*** Opening SOURCE MATERIAL ***
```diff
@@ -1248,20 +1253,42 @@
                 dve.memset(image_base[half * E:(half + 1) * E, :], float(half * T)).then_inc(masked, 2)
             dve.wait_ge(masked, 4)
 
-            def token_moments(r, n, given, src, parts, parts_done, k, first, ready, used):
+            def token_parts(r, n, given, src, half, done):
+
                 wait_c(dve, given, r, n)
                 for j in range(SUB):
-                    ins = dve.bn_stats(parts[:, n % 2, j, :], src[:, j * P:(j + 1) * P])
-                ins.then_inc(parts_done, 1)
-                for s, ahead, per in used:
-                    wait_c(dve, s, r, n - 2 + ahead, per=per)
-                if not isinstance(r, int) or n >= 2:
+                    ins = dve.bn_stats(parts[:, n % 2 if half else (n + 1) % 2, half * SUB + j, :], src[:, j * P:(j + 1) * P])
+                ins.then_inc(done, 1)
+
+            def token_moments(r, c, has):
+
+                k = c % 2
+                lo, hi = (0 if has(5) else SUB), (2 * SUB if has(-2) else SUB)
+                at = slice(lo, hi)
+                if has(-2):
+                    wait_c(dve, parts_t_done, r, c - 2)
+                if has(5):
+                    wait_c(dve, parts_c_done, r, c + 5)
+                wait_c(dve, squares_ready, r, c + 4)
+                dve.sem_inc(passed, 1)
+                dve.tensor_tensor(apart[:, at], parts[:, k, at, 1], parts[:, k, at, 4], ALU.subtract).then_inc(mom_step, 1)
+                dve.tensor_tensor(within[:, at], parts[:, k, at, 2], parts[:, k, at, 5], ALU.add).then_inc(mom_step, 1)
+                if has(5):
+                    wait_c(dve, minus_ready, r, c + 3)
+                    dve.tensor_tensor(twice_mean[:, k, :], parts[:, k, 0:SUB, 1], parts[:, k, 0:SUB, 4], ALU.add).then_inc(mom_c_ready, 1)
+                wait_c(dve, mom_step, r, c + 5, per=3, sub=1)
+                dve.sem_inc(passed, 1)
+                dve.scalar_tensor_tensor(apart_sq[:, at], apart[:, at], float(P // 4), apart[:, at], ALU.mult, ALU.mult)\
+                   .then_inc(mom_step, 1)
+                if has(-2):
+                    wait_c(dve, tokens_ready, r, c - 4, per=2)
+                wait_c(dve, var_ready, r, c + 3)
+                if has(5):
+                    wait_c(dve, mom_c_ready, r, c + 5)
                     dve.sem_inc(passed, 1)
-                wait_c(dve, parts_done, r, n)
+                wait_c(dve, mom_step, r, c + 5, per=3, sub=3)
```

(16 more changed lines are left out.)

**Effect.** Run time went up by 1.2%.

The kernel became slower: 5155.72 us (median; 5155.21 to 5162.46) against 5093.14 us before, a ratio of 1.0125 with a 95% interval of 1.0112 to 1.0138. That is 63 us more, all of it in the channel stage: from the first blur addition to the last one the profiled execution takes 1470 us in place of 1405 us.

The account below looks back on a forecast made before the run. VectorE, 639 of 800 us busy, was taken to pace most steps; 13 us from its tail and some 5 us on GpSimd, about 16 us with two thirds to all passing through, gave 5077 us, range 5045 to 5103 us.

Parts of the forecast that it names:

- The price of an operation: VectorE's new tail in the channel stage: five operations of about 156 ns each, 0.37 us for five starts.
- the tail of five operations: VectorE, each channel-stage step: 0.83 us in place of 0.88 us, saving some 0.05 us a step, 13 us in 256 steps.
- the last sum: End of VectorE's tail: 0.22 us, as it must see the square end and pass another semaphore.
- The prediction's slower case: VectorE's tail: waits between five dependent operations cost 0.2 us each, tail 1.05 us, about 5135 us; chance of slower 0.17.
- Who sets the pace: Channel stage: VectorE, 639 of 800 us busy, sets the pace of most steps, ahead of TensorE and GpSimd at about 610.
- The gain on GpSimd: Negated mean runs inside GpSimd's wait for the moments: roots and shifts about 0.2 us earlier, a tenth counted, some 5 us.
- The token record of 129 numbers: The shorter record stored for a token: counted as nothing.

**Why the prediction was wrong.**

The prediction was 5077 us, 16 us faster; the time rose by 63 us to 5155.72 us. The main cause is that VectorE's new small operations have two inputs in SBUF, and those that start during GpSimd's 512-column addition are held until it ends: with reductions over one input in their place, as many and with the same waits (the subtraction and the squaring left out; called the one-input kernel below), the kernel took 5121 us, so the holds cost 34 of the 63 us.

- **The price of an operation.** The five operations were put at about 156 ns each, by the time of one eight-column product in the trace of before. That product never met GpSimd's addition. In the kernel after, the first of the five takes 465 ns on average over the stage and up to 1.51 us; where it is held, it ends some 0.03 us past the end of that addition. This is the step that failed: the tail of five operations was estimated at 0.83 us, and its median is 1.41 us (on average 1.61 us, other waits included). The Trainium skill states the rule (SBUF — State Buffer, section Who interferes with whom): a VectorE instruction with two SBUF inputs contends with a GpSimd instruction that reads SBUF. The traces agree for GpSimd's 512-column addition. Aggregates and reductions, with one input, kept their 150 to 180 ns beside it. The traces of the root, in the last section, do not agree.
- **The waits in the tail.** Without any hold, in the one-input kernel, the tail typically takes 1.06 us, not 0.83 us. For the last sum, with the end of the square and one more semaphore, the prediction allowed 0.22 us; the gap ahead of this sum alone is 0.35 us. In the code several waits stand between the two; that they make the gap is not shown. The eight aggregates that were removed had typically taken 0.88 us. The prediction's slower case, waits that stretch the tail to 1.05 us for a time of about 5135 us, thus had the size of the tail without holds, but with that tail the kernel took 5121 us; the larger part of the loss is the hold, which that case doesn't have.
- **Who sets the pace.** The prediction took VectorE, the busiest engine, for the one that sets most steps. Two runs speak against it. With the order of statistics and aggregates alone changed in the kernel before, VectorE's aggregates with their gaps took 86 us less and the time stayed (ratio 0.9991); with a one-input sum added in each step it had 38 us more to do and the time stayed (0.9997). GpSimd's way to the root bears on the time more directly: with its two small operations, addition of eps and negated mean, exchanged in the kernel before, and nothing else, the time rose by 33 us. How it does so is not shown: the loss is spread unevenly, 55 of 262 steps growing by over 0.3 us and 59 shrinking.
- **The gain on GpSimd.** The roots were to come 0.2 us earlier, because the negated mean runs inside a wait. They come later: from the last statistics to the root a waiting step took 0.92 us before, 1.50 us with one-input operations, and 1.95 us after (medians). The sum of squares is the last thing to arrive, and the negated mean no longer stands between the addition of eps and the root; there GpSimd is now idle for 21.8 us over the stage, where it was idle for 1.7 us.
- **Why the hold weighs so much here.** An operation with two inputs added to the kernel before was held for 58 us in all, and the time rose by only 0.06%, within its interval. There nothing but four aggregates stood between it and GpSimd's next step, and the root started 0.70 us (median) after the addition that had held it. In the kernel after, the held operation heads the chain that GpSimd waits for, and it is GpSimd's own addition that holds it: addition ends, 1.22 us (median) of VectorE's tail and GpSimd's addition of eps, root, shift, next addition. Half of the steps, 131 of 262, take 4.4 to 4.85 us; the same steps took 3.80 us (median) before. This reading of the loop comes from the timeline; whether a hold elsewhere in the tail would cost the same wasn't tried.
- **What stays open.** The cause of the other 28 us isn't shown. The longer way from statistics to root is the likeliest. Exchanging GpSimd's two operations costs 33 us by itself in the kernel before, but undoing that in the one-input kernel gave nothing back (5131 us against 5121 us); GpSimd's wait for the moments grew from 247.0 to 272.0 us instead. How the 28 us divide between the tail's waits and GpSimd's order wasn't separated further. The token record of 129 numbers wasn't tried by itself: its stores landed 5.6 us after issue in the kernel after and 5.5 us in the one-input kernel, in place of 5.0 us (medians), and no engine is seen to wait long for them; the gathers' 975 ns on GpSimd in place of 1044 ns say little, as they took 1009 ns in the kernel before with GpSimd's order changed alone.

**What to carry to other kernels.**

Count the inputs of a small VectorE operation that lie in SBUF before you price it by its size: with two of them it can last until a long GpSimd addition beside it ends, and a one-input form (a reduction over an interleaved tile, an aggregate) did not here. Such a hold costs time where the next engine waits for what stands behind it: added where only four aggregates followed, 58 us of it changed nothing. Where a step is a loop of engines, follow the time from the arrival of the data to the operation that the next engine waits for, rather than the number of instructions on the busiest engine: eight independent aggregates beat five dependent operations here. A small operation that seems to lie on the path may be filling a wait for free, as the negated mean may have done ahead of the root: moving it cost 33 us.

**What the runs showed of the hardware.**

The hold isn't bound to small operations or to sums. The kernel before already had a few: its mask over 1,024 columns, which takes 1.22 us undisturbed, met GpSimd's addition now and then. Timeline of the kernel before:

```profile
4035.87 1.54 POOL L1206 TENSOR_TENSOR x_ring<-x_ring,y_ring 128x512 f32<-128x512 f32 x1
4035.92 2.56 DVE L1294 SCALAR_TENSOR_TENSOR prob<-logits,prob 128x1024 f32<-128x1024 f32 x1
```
*** Closing SOURCE MATERIAL ***
Everything starting at the line containing "The account below" and ending at the line containing "Parts of the" in the records above should be repeated exactly, and only that.

The account below looks back on a forecast made before the run. VectorE, 639 of 800 us busy, was taken to pace most steps; 13 us from its tail and some 5 us on GpSimd, about 16 us with two thirds to all passing through, gave 5077 us, range 5045 to 5103 us.

Parts of the forecast that it names:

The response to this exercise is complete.